A method was presented which consists in identifying virtual choreographies as sets of behaviors within a broader context, by combining three sources of data—observations, meters, and computer logs—so that here can obtain more contextualized results regarding users’ final consumption, thus enabling the creation of new methodological approaches that help solve the problem identified by Berges et al. 
. These choreographies can be assessed as targets for behavioral change by analysing their energy consumption impact and their potential for successful behavior change. If only isolated actions were used as an analysis parameter, behavior change success would be erratic because there would be no distinction, for example, between leaving the computer for a short while for nature’s call or leaving it for longer periods (e.g., lunchtime). This lack of contextual meaning would result in less targeted efforts. Moreover, the awareness of actual energy consumption impact by choreography instead of individual actions enables prioritization of behavior-change efforts, towards those with the greatest impact potential in energy consumption.

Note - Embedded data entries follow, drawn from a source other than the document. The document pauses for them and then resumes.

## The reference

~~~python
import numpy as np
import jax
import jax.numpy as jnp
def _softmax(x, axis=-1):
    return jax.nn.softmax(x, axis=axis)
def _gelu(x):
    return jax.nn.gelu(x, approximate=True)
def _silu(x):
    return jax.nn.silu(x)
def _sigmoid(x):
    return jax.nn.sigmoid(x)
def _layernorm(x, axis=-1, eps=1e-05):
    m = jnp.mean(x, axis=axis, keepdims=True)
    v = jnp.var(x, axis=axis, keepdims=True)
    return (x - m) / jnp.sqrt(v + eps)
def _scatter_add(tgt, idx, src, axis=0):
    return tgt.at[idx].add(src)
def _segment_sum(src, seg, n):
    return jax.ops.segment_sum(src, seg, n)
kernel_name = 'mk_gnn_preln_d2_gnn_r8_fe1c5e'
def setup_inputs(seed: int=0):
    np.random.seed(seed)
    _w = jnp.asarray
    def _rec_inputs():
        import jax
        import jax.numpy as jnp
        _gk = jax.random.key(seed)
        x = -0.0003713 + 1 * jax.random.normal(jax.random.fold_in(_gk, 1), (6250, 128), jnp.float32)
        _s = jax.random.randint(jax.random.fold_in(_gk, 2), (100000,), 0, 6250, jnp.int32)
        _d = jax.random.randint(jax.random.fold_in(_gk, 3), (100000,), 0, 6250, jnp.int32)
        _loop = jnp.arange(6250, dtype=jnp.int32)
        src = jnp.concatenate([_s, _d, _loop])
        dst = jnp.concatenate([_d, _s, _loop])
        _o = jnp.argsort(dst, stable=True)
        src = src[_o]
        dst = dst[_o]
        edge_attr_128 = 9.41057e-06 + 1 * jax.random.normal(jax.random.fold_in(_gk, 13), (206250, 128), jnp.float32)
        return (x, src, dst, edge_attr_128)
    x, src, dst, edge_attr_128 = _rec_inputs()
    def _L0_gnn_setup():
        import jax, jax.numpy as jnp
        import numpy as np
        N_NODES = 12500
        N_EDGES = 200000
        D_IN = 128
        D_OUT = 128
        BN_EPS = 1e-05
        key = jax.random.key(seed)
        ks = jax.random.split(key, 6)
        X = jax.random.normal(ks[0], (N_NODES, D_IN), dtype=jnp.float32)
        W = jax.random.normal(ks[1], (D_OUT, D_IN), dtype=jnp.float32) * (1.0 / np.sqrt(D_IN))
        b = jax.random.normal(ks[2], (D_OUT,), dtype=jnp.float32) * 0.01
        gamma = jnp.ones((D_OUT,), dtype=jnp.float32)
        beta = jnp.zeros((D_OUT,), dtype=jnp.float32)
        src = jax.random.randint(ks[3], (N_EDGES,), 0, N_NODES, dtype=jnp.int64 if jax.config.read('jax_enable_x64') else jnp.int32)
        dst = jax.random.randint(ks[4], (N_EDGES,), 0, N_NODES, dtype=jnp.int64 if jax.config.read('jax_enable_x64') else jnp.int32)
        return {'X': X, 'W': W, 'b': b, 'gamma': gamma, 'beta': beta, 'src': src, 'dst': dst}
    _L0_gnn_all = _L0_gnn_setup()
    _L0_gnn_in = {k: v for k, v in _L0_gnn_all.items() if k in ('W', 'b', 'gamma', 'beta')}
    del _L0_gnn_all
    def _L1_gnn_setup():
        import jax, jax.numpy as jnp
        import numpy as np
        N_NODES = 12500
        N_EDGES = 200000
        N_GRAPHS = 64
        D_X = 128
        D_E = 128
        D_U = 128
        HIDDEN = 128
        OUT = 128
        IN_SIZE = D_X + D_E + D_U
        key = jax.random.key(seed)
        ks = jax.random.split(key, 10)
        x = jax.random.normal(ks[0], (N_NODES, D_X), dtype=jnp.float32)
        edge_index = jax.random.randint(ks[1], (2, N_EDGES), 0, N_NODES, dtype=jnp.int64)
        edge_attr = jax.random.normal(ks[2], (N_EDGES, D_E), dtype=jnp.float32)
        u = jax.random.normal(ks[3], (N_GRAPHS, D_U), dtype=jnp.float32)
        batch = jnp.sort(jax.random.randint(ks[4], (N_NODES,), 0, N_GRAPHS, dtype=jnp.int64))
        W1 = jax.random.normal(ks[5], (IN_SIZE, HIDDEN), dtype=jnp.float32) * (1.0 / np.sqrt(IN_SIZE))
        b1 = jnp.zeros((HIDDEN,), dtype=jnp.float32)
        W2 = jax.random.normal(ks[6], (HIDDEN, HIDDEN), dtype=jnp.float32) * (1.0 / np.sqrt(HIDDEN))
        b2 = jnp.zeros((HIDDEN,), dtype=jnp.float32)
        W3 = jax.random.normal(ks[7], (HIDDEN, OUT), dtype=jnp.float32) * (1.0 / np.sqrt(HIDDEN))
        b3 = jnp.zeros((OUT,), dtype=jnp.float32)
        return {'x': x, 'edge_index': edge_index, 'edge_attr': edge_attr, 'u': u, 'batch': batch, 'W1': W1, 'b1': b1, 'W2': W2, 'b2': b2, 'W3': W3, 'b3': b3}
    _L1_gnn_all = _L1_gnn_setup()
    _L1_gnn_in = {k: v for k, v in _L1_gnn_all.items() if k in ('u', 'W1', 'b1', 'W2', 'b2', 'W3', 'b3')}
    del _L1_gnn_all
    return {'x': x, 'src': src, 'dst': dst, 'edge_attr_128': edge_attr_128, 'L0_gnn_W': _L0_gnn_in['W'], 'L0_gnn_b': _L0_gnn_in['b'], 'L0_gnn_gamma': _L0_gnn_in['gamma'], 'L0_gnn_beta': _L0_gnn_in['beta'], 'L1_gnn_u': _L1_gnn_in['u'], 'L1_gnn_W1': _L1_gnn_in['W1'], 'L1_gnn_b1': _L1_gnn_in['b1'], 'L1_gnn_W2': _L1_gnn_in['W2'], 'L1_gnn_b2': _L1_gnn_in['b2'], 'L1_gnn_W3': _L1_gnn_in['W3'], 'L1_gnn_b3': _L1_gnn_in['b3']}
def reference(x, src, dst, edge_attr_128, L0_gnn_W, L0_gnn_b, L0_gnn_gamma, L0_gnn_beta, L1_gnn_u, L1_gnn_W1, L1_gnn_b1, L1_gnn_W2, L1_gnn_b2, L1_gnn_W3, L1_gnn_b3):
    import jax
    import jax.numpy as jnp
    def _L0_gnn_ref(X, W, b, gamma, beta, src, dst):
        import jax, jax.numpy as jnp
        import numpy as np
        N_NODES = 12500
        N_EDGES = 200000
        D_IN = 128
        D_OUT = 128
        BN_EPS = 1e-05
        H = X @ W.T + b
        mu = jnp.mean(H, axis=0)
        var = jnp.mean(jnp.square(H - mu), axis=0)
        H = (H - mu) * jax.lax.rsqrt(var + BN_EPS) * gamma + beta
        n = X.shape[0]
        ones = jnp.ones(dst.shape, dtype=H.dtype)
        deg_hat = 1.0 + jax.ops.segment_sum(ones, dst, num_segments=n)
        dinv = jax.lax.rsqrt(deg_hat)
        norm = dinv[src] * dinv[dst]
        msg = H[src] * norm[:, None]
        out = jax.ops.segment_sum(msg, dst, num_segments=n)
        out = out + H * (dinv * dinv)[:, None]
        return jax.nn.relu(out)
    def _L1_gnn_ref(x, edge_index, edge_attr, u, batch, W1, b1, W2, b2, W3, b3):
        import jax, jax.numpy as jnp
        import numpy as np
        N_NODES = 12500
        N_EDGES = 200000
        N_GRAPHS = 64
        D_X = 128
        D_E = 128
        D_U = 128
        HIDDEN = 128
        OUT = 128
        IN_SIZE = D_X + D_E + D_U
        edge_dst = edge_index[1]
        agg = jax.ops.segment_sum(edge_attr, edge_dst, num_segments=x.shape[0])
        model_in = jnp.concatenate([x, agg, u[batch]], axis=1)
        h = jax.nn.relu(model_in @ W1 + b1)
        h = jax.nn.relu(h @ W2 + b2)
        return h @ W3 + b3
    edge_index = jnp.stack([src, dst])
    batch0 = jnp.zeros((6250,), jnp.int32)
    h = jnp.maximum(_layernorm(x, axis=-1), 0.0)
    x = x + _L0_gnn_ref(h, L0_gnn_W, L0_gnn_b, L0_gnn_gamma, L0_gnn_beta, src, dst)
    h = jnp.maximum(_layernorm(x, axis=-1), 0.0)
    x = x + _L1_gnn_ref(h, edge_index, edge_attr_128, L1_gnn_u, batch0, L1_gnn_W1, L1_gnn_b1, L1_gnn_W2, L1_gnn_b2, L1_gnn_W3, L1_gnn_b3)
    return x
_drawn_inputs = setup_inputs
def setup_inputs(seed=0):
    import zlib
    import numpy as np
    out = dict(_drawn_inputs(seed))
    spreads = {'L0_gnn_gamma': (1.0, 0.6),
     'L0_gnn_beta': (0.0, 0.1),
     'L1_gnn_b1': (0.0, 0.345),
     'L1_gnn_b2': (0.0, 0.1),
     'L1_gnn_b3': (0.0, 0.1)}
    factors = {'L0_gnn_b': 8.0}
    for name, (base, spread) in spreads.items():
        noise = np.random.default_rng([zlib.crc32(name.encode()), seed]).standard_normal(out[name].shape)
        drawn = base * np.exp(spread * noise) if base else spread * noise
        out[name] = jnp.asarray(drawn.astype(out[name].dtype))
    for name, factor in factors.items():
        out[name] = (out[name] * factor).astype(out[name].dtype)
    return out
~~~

The proposed method makes it possible to identify behaviors with a richer semantic context (differentiating going out to lunch from going out to a meeting, for example), which allows for greater clarity in identifying the incentives to be generated for each action detected. Moreover, by associating each behavior with the effect on the target variable that is intended to be affected (in this case, energy consumption), here can identify the behaviors whose change is most effective, thus reducing the potential to generate contradictory incentives.
In the specific case under study, which aimed to identify the behaviors related to the energy consumption of users in office buildings, five of the actions studied were identified as actions that users usually perform and that can be subject to behavioral change, thus generating a reduction in energy consumption. In this sense, a direct implication of this methodology of identifying behaviors that could be changed was relevant for the design of a gamified mobile application aimed at reducing energy consumption in offices.